My wife and I have an expression we use with our children that demonstrates this. When they come home with a failing grade and begin to blame the teacher, we ask, “What’s the rest of the story?” We’ll often learn that there was little effort put into studying or that there was missing work that contributed to the poor grade. The point is, we don’t take much at face value until we seek a better understanding of what’s really going on. The clarity we gain empowers us to have a more rational and positive reaction.

Don’t “should” on yourself.

Should statements suggest our current status is not good enough. These thoughts are negative and prevent us from seeing what is positive. Should statements put our thoughts and attitudes in a box and constrain us from seeing other solutions. Remember, it’s a matter of balance!

We can be a good parent without having to be a perfect parent; we can provide for our families financially and still possess the desire to earn more; and we can be happy with all we have and continue to look for ways to bring more happiness into our lives.

Be aware of emotional reasoning.

An example of emotional reasoning is, “I feel shame, therefore I must be a bad person.” Just because we are experiencing a certain uncomfortable emotion, doesn’t mean our characters, our souls, are in question. It just means for that moment, in that small space of time, we feel a certain way about ourselves.

When we allow ourselves to be human and give our spirit the grace and mercy it deserves, we are in a better position to re-frame self-limiting thoughts and keep them from manifesting to the point where they begin to define who we are.
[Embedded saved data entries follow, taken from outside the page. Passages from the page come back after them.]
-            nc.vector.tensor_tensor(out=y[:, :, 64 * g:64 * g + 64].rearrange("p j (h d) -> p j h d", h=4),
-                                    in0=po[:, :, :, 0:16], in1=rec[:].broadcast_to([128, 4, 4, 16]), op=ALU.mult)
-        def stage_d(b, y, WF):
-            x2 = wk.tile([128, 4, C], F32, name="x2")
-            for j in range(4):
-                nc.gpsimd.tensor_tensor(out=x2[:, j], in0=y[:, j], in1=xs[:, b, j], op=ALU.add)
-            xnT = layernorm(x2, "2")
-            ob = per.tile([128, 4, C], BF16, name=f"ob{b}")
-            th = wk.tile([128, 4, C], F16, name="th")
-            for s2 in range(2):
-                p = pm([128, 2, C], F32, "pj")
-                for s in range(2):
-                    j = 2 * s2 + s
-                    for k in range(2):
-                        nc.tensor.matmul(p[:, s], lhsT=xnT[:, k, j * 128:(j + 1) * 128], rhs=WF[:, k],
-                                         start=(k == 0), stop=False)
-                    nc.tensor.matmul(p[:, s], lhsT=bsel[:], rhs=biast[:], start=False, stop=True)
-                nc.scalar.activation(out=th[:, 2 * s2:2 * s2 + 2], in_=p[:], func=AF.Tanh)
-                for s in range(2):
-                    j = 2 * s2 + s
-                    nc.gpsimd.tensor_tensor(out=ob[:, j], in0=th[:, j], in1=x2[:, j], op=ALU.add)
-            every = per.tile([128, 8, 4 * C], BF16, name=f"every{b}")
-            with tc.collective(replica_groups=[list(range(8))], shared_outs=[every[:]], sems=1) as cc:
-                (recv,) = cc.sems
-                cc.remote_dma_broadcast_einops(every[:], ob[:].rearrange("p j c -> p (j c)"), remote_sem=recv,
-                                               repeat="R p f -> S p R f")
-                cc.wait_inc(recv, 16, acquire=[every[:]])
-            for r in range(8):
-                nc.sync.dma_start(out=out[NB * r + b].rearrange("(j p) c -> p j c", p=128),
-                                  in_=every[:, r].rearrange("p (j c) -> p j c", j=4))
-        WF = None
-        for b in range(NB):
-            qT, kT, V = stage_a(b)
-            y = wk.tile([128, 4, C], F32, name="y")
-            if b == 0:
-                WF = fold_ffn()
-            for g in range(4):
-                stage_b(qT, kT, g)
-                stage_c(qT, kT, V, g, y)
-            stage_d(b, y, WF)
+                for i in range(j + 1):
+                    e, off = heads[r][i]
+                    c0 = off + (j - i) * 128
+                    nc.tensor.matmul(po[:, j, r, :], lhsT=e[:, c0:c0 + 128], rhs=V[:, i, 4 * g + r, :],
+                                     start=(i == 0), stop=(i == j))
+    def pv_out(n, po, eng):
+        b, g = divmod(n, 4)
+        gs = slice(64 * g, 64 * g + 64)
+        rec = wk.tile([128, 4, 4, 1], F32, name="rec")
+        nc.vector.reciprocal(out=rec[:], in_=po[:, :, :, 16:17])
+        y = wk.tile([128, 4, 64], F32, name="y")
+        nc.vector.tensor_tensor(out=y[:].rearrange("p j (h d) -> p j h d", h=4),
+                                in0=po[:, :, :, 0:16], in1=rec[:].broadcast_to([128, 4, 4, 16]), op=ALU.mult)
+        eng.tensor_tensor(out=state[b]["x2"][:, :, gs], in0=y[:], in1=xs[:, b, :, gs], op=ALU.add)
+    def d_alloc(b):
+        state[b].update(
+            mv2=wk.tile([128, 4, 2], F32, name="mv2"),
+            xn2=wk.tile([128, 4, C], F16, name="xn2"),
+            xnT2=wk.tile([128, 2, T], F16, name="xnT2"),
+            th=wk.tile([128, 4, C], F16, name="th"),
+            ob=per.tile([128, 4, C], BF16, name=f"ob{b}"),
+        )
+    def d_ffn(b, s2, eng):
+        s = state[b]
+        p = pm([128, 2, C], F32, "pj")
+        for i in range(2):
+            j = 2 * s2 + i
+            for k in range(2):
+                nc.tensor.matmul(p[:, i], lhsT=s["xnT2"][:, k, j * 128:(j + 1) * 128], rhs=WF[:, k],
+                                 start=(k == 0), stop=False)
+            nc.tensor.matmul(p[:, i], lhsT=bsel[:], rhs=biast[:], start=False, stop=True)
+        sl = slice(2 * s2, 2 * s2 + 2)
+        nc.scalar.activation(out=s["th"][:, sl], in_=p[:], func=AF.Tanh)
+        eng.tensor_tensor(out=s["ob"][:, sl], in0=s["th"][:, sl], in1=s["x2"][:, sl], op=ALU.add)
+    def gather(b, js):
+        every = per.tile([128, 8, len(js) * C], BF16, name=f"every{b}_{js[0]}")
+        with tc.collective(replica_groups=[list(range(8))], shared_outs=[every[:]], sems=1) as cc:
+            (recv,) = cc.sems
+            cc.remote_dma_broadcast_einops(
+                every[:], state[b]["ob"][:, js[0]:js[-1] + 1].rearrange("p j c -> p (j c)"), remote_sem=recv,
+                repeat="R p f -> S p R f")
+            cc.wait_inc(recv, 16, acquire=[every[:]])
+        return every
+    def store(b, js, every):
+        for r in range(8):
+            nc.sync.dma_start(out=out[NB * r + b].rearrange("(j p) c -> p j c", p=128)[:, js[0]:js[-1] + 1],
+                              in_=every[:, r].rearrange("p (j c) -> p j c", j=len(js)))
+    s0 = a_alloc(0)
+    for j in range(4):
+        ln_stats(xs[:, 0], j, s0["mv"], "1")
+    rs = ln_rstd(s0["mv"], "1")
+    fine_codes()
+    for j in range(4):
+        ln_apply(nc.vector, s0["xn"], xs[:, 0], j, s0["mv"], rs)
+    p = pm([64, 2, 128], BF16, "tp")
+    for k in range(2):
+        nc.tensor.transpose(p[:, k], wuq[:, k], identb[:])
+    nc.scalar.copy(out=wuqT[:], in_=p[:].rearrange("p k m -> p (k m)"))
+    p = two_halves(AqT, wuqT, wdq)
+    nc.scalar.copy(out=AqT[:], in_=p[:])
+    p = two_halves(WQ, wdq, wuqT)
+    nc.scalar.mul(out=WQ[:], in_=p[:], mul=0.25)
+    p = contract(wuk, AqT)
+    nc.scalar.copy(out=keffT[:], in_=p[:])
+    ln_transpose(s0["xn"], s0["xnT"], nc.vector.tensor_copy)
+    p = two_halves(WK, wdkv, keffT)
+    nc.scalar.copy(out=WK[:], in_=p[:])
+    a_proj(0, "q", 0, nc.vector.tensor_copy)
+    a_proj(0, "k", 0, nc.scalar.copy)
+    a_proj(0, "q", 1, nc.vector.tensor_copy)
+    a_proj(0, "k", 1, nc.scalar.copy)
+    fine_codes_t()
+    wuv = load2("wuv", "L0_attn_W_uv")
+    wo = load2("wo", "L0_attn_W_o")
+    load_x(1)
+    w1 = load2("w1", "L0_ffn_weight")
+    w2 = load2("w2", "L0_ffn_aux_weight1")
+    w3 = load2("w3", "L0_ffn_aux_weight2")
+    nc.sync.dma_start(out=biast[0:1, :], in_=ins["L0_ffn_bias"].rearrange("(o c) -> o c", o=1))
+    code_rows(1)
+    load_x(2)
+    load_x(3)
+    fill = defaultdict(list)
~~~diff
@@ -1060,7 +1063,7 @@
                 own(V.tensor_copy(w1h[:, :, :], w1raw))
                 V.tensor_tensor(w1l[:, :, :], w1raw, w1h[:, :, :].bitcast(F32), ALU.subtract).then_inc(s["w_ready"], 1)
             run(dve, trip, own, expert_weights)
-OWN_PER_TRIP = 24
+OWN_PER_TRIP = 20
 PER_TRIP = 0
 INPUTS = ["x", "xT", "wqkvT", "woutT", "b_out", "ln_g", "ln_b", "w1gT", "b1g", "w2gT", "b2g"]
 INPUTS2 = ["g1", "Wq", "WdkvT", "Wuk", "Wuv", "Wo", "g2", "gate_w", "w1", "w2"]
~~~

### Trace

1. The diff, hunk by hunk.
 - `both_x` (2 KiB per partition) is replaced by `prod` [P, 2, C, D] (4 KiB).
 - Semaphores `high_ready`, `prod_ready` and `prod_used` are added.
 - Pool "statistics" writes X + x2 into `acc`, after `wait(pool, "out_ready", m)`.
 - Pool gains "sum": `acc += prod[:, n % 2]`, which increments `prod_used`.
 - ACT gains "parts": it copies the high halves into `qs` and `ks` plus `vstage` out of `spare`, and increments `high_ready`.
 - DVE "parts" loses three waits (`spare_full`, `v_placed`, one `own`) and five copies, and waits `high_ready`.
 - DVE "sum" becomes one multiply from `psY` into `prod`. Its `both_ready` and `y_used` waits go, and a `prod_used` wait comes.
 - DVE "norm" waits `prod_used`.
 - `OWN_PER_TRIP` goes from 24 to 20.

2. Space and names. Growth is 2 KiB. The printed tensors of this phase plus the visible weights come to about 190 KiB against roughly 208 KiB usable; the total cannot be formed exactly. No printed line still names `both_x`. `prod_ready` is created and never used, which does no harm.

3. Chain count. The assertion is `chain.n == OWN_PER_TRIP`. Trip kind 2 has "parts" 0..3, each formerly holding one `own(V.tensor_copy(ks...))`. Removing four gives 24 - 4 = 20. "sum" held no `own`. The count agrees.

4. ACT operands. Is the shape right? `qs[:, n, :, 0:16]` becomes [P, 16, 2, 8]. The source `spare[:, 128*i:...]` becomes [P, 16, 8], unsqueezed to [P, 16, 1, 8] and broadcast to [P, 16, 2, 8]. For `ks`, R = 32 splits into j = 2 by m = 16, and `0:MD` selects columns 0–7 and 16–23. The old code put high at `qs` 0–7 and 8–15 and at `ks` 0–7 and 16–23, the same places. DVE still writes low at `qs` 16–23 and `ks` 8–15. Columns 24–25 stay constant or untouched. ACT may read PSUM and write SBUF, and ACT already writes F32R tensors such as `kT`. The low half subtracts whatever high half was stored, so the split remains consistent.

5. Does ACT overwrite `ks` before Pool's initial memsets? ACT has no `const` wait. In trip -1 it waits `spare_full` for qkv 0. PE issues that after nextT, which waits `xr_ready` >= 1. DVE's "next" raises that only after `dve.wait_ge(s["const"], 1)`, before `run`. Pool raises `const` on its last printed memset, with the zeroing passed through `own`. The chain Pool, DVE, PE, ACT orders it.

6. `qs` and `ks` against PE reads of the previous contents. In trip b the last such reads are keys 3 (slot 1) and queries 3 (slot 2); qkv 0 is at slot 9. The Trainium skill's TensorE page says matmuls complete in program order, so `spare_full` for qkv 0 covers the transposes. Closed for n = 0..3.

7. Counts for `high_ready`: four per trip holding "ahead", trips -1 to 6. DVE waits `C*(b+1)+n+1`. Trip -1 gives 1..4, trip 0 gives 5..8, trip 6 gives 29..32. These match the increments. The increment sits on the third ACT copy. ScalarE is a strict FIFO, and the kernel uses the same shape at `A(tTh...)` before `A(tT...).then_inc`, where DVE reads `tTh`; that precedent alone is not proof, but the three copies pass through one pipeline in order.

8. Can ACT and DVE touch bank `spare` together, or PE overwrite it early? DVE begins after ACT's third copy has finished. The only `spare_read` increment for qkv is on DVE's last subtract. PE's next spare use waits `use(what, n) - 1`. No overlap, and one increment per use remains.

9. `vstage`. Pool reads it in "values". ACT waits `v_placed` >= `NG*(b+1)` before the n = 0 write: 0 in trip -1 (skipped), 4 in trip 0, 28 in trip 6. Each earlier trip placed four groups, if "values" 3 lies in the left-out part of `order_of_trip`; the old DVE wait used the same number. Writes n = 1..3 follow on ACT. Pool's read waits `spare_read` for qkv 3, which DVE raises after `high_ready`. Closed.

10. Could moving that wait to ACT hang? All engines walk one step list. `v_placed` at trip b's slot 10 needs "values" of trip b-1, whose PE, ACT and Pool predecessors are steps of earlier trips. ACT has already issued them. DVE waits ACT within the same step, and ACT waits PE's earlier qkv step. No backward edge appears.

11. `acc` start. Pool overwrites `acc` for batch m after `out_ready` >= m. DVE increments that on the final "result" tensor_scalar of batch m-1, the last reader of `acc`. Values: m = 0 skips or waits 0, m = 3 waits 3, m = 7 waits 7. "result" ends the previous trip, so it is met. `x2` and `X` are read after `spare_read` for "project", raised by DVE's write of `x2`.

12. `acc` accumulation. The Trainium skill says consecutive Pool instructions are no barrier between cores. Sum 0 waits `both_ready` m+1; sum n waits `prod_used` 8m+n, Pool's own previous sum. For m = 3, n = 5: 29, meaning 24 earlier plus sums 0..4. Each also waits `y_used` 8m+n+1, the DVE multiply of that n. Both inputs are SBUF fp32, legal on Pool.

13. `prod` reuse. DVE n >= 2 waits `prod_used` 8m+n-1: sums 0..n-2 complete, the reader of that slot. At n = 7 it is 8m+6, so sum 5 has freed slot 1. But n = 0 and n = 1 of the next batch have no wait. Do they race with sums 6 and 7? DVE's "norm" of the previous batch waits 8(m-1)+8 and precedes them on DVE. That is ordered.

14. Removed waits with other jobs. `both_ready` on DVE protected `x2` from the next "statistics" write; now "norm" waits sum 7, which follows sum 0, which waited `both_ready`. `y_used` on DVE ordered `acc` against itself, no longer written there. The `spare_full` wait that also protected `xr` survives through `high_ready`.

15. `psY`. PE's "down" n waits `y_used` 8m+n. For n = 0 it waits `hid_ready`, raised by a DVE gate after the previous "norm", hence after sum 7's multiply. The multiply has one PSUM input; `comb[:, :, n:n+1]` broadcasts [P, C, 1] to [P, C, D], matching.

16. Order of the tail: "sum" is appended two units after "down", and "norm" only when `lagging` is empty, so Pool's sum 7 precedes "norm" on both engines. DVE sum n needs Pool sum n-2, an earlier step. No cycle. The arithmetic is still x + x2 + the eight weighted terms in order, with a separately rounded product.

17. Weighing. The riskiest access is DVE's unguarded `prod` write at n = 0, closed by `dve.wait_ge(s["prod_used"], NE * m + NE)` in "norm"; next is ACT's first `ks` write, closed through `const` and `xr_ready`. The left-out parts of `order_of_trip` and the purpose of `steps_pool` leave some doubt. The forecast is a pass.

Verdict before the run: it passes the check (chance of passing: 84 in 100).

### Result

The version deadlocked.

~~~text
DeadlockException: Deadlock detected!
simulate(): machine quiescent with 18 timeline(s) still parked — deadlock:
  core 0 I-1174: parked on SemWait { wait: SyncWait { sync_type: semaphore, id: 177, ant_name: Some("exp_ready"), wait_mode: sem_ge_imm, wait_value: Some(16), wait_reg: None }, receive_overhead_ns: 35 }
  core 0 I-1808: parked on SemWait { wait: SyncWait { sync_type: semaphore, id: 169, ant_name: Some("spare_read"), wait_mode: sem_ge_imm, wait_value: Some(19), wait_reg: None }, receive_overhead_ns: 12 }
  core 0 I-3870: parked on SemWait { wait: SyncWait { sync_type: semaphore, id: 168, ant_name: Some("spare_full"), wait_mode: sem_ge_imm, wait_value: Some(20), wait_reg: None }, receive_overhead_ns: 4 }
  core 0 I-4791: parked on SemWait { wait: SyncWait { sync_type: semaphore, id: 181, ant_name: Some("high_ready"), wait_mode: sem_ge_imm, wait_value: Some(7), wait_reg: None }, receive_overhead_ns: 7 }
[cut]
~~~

Try not to take everything personally.

Not everything is about you; not everything is about me, either. Fear, paranoia, and perhaps a measure of insecurity can lead us to believe that the way other people react or the things they say are directed toward us. Sometimes, people are insensitive, judgmental, or just in a bad mood.

Don’t magnify a problem.

Seeing a situation for what it really is, instead of what it feels like, can help us stay grounded. Magnifying a problem only gives the problem more energy and provides opportunity for the situation to become larger than it was ever intended to be. Make a conscious decision to deal in facts and not allow negative thoughts or emotions to get in the way.

Celebrate!

Celebrate the good things when they happen! Don’t simply dismiss or minimize them. Life can be hard enough, so on the days when we have positive things happen, no matter how small and insignificant they may seem, allow yourself the time to enjoy them and be filled with them.

Like attracts like. Positive thoughts and happiness create more of the same.